§ Entries taken from a collection:
- Opening Delimiter -
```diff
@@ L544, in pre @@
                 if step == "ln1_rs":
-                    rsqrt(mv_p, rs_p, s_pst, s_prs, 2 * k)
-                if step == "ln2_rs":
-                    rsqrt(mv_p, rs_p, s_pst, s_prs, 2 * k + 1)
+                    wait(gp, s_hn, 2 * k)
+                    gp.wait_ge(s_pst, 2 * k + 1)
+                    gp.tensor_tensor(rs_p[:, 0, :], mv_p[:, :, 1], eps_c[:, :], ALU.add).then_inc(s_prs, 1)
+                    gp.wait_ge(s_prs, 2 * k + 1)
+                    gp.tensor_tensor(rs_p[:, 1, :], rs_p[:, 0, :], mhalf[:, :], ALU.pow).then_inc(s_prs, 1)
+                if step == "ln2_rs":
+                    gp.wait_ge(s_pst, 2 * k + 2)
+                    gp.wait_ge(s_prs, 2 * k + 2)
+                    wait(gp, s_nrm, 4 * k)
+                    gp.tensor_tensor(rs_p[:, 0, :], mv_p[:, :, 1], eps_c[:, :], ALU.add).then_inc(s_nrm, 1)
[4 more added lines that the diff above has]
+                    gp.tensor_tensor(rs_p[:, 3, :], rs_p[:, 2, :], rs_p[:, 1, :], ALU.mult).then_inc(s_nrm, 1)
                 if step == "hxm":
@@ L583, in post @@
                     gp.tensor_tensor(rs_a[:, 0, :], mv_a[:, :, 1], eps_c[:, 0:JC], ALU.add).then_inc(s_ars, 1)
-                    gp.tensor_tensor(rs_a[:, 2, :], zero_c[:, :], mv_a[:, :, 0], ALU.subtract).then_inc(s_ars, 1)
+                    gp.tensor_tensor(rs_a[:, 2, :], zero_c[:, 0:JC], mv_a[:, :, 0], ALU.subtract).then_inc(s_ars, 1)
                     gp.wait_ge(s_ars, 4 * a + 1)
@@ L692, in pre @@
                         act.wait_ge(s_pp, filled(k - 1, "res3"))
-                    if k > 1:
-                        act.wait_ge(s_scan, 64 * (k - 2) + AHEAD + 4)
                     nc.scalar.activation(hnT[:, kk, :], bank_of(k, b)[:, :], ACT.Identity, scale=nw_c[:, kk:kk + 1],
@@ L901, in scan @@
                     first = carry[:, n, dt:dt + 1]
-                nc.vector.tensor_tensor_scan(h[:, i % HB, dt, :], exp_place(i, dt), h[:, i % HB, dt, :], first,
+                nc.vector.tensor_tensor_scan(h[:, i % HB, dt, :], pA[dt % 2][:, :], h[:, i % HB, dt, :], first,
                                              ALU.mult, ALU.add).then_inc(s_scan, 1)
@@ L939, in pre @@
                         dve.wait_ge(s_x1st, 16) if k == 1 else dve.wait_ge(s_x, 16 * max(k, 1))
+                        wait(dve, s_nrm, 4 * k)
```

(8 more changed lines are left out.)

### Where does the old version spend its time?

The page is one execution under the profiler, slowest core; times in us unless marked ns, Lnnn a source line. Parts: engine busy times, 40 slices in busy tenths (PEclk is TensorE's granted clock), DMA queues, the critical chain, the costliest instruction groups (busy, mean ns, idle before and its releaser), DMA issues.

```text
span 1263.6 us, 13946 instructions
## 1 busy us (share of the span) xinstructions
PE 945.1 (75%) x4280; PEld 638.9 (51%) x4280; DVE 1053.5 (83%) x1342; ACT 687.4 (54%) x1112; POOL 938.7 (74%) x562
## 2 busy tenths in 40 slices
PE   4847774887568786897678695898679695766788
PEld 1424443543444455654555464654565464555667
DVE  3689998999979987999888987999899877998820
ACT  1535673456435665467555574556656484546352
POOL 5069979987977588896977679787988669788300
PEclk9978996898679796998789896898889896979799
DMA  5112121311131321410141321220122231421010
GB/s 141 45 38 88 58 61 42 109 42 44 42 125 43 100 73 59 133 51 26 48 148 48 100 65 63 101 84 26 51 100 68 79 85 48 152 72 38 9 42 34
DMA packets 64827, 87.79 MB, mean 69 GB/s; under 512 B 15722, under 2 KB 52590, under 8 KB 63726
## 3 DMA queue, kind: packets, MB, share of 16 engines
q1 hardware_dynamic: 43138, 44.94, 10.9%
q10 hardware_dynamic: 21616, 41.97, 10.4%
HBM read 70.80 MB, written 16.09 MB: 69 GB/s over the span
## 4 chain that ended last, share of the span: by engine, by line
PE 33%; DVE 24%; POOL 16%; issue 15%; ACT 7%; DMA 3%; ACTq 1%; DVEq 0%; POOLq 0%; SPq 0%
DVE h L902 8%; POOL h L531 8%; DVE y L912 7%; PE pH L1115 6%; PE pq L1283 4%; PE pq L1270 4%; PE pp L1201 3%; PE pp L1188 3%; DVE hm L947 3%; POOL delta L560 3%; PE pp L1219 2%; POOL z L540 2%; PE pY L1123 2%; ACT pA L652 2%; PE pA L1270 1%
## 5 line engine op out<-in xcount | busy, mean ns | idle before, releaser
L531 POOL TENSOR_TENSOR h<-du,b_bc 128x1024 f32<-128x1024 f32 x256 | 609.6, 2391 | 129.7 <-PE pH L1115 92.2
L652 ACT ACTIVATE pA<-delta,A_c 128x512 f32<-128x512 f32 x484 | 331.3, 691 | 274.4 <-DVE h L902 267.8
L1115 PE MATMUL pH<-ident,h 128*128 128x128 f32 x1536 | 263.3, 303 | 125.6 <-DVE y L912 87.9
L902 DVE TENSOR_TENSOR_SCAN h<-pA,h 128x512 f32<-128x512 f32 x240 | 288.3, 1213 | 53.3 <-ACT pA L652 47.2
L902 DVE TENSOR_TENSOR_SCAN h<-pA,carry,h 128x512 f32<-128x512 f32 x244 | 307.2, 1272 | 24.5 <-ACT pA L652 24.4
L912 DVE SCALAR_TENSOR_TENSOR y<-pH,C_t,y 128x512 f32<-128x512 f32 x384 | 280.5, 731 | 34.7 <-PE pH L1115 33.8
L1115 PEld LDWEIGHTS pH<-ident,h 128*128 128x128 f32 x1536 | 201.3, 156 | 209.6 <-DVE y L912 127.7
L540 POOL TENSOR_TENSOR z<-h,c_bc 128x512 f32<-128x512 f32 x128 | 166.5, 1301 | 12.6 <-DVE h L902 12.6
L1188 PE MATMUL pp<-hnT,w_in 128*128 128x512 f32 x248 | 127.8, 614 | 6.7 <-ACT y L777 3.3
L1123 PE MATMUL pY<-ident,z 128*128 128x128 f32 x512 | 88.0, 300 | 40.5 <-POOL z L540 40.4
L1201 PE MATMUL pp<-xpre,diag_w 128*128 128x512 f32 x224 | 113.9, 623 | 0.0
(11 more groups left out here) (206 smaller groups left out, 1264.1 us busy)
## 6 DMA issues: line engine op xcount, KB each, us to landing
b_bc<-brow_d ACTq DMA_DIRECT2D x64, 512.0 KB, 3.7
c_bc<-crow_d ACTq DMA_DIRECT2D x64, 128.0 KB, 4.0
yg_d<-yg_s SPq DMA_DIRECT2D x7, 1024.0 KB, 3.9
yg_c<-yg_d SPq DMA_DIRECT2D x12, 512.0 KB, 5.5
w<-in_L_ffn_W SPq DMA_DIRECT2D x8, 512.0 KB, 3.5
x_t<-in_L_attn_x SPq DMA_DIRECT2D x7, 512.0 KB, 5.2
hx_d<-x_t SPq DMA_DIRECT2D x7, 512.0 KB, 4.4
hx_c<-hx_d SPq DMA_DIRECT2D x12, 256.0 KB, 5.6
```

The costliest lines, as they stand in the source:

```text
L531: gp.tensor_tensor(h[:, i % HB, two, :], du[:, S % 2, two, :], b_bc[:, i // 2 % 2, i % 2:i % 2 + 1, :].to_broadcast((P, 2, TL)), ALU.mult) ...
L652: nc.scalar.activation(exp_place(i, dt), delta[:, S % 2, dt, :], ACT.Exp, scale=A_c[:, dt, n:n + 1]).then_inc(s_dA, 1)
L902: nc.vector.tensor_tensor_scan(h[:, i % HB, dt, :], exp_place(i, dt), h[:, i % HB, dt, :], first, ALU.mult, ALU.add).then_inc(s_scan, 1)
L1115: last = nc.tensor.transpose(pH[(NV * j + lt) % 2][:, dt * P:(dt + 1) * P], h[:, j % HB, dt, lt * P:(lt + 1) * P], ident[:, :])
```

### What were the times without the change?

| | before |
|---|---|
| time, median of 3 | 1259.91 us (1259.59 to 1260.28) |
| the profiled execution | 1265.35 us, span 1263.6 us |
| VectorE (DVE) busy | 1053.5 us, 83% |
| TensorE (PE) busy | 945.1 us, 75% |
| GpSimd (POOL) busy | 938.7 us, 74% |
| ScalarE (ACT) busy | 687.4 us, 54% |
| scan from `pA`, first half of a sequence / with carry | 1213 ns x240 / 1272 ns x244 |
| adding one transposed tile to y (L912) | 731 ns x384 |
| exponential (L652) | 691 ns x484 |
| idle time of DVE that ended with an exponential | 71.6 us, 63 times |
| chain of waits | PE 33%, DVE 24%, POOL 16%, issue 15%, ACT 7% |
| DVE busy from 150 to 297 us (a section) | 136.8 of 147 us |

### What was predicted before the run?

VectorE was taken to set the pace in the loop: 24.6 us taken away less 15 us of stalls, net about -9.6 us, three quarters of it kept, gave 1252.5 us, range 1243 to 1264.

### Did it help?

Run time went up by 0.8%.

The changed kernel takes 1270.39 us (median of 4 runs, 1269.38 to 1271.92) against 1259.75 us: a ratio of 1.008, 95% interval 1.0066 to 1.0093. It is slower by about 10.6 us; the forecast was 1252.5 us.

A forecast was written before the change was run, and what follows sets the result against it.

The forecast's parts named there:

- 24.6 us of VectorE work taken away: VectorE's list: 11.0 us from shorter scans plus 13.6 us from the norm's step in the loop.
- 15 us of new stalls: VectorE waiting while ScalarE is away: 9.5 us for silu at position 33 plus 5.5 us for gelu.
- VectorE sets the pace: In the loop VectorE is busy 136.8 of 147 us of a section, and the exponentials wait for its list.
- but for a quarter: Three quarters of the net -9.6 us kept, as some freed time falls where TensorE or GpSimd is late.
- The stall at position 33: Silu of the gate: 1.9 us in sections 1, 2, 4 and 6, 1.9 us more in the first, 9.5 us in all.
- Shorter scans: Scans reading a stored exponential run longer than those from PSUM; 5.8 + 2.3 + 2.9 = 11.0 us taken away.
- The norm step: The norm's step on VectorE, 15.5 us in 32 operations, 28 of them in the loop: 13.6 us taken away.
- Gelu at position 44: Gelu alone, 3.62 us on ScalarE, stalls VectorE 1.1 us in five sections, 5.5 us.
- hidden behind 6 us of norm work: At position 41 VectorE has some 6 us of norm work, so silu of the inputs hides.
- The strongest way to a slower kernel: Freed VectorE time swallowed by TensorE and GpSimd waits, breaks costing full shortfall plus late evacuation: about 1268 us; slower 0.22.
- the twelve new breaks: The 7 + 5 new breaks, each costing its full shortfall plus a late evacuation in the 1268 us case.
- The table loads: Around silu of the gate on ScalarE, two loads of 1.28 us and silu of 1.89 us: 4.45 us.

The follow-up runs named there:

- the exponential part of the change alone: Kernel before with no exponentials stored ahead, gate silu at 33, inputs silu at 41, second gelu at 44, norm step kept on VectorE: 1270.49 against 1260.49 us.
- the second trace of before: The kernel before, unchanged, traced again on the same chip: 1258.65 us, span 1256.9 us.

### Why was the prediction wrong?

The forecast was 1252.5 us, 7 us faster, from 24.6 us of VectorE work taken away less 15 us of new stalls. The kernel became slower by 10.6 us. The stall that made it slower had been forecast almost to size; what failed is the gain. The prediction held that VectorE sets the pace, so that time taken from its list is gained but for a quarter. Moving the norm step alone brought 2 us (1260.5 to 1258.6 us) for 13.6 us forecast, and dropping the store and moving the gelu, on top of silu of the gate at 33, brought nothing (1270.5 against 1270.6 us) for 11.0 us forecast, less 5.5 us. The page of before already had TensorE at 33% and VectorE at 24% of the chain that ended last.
- Closing Delimiter -
§ ACTION ITEM: Only one stretch of the data above is needed. Restate it word for word, from the line containing "945.1 us, 75% |" through the line containing "### What was predicted before the run?", both ends included.

§ OUTPUT FOR THIS EXERCISE:
| TensorE (PE) busy | 945.1 us, 75% |
| GpSimd (POOL) busy | 938.7 us, 74% |
| ScalarE (ACT) busy | 687.4 us, 54% |
| scan from `pA`, first half of a sequence / with carry | 1213 ns x240 / 1272 ns x244 |
| adding one transposed tile to y (L912) | 731 ns x384 |
| exponential (L652) | 691 ns x484 |
| idle time of DVE that ended with an exponential | 71.6 us, 63 times |
| chain of waits | PE 33%, DVE 24%, POOL 16%, issue 15%, ACT 7% |
| DVE busy from 150 to 297 us (a section) | 136.8 of 147 us |

### What was predicted before the run?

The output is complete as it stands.